Problem details: In the records below, find every line with the word "idle" and copy it.

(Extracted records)

────────────────────────────────────────

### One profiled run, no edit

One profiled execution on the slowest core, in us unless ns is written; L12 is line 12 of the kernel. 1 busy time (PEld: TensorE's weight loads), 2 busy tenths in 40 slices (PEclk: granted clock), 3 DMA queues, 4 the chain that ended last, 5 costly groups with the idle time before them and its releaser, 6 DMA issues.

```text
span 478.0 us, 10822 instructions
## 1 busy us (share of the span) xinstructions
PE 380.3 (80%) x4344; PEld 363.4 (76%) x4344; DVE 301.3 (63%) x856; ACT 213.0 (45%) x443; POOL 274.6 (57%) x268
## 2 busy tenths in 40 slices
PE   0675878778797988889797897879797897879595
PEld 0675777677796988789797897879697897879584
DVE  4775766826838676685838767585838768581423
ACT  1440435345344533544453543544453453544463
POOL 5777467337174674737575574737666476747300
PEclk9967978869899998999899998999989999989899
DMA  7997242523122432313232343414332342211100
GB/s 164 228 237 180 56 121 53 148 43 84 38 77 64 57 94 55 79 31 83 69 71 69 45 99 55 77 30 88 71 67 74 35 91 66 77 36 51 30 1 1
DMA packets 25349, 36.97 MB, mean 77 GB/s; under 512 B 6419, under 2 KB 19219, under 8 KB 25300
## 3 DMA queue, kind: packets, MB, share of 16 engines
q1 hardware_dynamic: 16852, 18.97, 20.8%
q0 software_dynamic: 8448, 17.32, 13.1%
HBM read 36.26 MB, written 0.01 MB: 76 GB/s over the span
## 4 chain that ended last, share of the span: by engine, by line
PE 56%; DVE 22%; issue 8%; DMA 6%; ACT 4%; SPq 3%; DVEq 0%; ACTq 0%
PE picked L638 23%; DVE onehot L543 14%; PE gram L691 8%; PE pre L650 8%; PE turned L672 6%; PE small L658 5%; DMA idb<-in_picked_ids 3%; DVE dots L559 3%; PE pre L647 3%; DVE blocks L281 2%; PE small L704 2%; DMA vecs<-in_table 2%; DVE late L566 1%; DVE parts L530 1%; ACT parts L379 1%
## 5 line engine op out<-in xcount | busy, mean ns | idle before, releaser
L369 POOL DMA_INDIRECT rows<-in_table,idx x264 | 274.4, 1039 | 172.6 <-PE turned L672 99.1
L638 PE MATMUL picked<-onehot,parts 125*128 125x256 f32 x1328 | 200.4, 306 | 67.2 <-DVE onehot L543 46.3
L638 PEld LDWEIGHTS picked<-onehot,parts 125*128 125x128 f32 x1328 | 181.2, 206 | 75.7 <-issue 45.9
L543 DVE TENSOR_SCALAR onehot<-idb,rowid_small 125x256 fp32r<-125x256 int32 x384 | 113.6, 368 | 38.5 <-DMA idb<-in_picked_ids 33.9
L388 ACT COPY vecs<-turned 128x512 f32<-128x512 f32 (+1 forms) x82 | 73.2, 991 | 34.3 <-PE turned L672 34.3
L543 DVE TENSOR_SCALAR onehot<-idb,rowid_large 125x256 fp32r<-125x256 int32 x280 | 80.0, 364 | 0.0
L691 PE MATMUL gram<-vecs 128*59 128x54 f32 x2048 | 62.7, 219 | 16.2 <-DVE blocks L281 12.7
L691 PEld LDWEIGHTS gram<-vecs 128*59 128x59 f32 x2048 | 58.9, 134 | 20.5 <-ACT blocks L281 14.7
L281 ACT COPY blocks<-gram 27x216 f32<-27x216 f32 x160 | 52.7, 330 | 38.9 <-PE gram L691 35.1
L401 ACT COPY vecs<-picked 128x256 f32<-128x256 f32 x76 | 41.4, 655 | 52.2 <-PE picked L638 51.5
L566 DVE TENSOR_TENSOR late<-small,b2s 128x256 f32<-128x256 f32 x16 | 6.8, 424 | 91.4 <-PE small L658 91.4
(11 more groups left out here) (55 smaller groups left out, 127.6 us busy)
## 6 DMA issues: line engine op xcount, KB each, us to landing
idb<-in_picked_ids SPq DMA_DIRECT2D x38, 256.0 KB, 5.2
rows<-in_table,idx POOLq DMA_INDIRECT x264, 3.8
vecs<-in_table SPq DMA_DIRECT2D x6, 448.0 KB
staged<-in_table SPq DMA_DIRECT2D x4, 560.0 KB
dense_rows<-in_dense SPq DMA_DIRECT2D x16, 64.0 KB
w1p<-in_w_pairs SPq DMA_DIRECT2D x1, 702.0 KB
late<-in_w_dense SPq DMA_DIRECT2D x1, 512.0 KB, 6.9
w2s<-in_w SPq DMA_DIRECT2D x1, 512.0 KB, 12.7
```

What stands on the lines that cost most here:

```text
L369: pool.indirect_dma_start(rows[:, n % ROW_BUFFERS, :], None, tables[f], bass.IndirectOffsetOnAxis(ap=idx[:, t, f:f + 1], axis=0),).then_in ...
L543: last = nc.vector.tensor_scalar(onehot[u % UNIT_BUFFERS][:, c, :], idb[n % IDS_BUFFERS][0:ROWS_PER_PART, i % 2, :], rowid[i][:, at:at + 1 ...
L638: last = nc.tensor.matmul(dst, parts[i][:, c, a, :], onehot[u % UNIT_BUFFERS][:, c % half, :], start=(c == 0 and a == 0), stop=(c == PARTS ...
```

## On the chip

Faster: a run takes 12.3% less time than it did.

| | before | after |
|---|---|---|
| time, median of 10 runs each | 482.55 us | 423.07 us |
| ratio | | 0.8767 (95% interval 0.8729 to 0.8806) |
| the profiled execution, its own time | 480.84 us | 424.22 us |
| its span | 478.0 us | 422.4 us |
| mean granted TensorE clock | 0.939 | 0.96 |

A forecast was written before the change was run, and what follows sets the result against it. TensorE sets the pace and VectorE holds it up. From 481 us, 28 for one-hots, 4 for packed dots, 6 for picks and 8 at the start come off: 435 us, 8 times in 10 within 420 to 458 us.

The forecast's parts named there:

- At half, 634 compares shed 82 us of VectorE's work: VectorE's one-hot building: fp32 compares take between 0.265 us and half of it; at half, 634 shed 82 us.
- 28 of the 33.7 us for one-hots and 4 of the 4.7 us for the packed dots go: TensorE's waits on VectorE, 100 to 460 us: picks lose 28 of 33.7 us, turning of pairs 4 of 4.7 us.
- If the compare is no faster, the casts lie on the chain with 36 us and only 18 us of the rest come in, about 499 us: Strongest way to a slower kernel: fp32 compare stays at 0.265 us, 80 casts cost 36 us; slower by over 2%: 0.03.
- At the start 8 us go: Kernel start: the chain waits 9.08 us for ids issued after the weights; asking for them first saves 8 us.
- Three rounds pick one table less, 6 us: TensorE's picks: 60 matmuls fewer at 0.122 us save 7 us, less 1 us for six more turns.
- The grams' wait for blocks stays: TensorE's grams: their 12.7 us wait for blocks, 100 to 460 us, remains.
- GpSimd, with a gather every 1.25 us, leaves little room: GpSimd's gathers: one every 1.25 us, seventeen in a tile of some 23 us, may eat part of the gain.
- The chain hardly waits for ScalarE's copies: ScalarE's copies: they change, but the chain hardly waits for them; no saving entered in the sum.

────────────────────────────────────────

Response:
One profiled execution on the slowest core, in us unless ns is written; L12 is line 12 of the kernel. 1 busy time (PEld: TensorE's weight loads), 2 busy tenths in 40 slices (PEclk: granted clock), 3 DMA queues, 4 the chain that ended last, 5 costly groups with the idle time before them and its releaser, 6 DMA issues.
## 5 line engine op out<-in xcount | busy, mean ns | idle before, releaser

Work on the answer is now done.